## TRY IT
Every record must be copied exactly. Leave nothing out.

--------

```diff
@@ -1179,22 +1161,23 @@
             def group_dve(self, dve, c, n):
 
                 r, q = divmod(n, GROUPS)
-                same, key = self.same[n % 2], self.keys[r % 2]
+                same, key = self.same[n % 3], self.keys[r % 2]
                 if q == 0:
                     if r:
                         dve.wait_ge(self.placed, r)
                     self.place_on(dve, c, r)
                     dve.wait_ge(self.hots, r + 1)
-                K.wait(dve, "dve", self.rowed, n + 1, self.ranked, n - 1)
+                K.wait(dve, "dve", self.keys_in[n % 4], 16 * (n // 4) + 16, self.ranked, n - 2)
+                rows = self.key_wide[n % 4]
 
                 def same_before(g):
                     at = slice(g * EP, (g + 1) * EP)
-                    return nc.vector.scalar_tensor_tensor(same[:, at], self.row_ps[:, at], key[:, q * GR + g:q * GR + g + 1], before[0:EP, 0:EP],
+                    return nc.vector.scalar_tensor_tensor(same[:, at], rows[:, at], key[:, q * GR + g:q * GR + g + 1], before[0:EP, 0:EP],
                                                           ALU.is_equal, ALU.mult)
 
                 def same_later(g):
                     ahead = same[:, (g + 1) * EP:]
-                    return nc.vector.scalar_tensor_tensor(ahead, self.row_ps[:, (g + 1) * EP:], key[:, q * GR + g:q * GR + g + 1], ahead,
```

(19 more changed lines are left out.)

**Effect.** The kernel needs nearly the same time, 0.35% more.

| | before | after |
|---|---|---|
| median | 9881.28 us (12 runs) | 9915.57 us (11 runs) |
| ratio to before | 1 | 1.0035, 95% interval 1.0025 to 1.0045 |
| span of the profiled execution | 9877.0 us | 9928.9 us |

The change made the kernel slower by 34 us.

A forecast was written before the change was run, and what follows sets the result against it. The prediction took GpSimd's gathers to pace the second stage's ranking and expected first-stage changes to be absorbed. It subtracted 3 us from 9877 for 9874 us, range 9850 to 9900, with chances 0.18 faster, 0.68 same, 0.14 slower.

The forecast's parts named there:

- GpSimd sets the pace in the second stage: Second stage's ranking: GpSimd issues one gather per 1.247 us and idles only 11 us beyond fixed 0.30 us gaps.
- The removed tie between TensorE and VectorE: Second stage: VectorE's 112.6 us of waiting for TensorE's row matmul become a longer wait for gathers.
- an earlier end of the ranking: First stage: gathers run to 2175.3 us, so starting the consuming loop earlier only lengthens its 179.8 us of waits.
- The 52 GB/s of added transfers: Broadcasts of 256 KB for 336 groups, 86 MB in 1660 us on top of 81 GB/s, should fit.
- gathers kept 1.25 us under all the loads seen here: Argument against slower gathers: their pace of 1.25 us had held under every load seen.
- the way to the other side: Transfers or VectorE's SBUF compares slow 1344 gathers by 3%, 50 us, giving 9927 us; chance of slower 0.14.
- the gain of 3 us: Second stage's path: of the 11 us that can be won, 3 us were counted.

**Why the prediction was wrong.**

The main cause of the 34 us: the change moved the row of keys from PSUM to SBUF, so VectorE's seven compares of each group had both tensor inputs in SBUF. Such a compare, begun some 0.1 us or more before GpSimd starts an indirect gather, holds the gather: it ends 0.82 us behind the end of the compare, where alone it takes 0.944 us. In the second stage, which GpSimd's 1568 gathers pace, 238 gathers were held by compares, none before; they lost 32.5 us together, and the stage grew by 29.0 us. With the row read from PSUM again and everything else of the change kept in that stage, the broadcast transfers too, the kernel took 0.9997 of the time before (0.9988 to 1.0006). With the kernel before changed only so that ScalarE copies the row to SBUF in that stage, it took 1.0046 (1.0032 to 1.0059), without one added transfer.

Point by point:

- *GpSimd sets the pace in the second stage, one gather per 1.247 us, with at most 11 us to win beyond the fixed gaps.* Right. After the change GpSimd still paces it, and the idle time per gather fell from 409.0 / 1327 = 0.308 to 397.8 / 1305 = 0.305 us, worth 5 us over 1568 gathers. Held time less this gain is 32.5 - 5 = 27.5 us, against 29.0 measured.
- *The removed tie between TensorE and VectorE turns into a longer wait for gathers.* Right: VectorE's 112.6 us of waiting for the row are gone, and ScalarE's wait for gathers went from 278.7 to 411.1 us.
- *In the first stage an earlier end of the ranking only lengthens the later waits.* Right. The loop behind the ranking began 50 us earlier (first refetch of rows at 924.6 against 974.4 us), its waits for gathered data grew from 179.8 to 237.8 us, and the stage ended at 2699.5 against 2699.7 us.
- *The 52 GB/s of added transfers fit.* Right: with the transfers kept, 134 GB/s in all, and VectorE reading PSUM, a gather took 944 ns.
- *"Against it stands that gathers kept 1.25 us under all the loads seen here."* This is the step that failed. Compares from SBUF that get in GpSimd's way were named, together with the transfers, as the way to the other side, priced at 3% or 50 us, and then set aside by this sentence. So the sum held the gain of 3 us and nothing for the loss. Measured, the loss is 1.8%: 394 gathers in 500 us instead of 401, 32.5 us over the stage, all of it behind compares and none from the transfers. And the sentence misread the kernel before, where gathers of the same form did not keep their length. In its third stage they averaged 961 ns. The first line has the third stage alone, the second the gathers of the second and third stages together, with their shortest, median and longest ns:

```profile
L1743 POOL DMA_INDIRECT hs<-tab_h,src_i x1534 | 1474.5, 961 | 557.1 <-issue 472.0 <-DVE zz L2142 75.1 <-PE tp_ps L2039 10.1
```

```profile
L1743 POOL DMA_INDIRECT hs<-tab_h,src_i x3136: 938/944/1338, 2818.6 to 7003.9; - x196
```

--------

## RESULT
```diff
@@ -1179,22 +1161,23 @@
             def group_dve(self, dve, c, n):
 
                 r, q = divmod(n, GROUPS)
-                same, key = self.same[n % 2], self.keys[r % 2]
+                same, key = self.same[n % 3], self.keys[r % 2]
                 if q == 0:
                     if r:
                         dve.wait_ge(self.placed, r)
                     self.place_on(dve, c, r)
                     dve.wait_ge(self.hots, r + 1)
-                K.wait(dve, "dve", self.rowed, n + 1, self.ranked, n - 1)
+                K.wait(dve, "dve", self.keys_in[n % 4], 16 * (n // 4) + 16, self.ranked, n - 2)
+                rows = self.key_wide[n % 4]
 
                 def same_before(g):
                     at = slice(g * EP, (g + 1) * EP)
-                    return nc.vector.scalar_tensor_tensor(same[:, at], self.row_ps[:, at], key[:, q * GR + g:q * GR + g + 1], before[0:EP, 0:EP],
+                    return nc.vector.scalar_tensor_tensor(same[:, at], rows[:, at], key[:, q * GR + g:q * GR + g + 1], before[0:EP, 0:EP],
                                                           ALU.is_equal, ALU.mult)
 
                 def same_later(g):
                     ahead = same[:, (g + 1) * EP:]
-                    return nc.vector.scalar_tensor_tensor(ahead, self.row_ps[:, (g + 1) * EP:], key[:, q * GR + g:q * GR + g + 1], ahead,
```

(19 more changed lines are left out.)

**Effect.** The kernel needs nearly the same time, 0.35% more.

| | before | after |
|---|---|---|
| median | 9881.28 us (12 runs) | 9915.57 us (11 runs) |
| ratio to before | 1 | 1.0035, 95% interval 1.0025 to 1.0045 |
| span of the profiled execution | 9877.0 us | 9928.9 us |

The change made the kernel slower by 34 us.

A forecast was written before the change was run, and what follows sets the result against it. The prediction took GpSimd's gathers to pace the second stage's ranking and expected first-stage changes to be absorbed. It subtracted 3 us from 9877 for 9874 us, range 9850 to 9900, with chances 0.18 faster, 0.68 same, 0.14 slower.

The forecast's parts named there:

- GpSimd sets the pace in the second stage: Second stage's ranking: GpSimd issues one gather per 1.247 us and idles only 11 us beyond fixed 0.30 us gaps.
- The removed tie between TensorE and VectorE: Second stage: VectorE's 112.6 us of waiting for TensorE's row matmul become a longer wait for gathers.
- an earlier end of the ranking: First stage: gathers run to 2175.3 us, so starting the consuming loop earlier only lengthens its 179.8 us of waits.
- The 52 GB/s of added transfers: Broadcasts of 256 KB for 336 groups, 86 MB in 1660 us on top of 81 GB/s, should fit.
- gathers kept 1.25 us under all the loads seen here: Argument against slower gathers: their pace of 1.25 us had held under every load seen.
- the way to the other side: Transfers or VectorE's SBUF compares slow 1344 gathers by 3%, 50 us, giving 9927 us; chance of slower 0.14.
- the gain of 3 us: Second stage's path: of the 11 us that can be won, 3 us were counted.

**Why the prediction was wrong.**

The main cause of the 34 us: the change moved the row of keys from PSUM to SBUF, so VectorE's seven compares of each group had both tensor inputs in SBUF. Such a compare, begun some 0.1 us or more before GpSimd starts an indirect gather, holds the gather: it ends 0.82 us behind the end of the compare, where alone it takes 0.944 us. In the second stage, which GpSimd's 1568 gathers pace, 238 gathers were held by compares, none before; they lost 32.5 us together, and the stage grew by 29.0 us. With the row read from PSUM again and everything else of the change kept in that stage, the broadcast transfers too, the kernel took 0.9997 of the time before (0.9988 to 1.0006). With the kernel before changed only so that ScalarE copies the row to SBUF in that stage, it took 1.0046 (1.0032 to 1.0059), without one added transfer.

Point by point:

- *GpSimd sets the pace in the second stage, one gather per 1.247 us, with at most 11 us to win beyond the fixed gaps.* Right. After the change GpSimd still paces it, and the idle time per gather fell from 409.0 / 1327 = 0.308 to 397.8 / 1305 = 0.305 us, worth 5 us over 1568 gathers. Held time less this gain is 32.5 - 5 = 27.5 us, against 29.0 measured.
- *The removed tie between TensorE and VectorE turns into a longer wait for gathers.* Right: VectorE's 112.6 us of waiting for the row are gone, and ScalarE's wait for gathers went from 278.7 to 411.1 us.
- *In the first stage an earlier end of the ranking only lengthens the later waits.* Right. The loop behind the ranking began 50 us earlier (first refetch of rows at 924.6 against 974.4 us), its waits for gathered data grew from 179.8 to 237.8 us, and the stage ended at 2699.5 against 2699.7 us.
- *The 52 GB/s of added transfers fit.* Right: with the transfers kept, 134 GB/s in all, and VectorE reading PSUM, a gather took 944 ns.
- *"Against it stands that gathers kept 1.25 us under all the loads seen here."* This is the step that failed. Compares from SBUF that get in GpSimd's way were named, together with the transfers, as the way to the other side, priced at 3% or 50 us, and then set aside by this sentence. So the sum held the gain of 3 us and nothing for the loss. Measured, the loss is 1.8%: 394 gathers in 500 us instead of 401, 32.5 us over the stage, all of it behind compares and none from the transfers. And the sentence misread the kernel before, where gathers of the same form did not keep their length. In its third stage they averaged 961 ns. The first line has the third stage alone, the second the gathers of the second and third stages together, with their shortest, median and longest ns:

```profile
L1743 POOL DMA_INDIRECT hs<-tab_h,src_i x1534 | 1474.5, 961 | 557.1 <-issue 472.0 <-DVE zz L2142 75.1 <-PE tp_ps L2039 10.1
```

```profile
L1743 POOL DMA_INDIRECT hs<-tab_h,src_i x3136: 938/944/1338, 2818.6 to 7003.9; - x196
```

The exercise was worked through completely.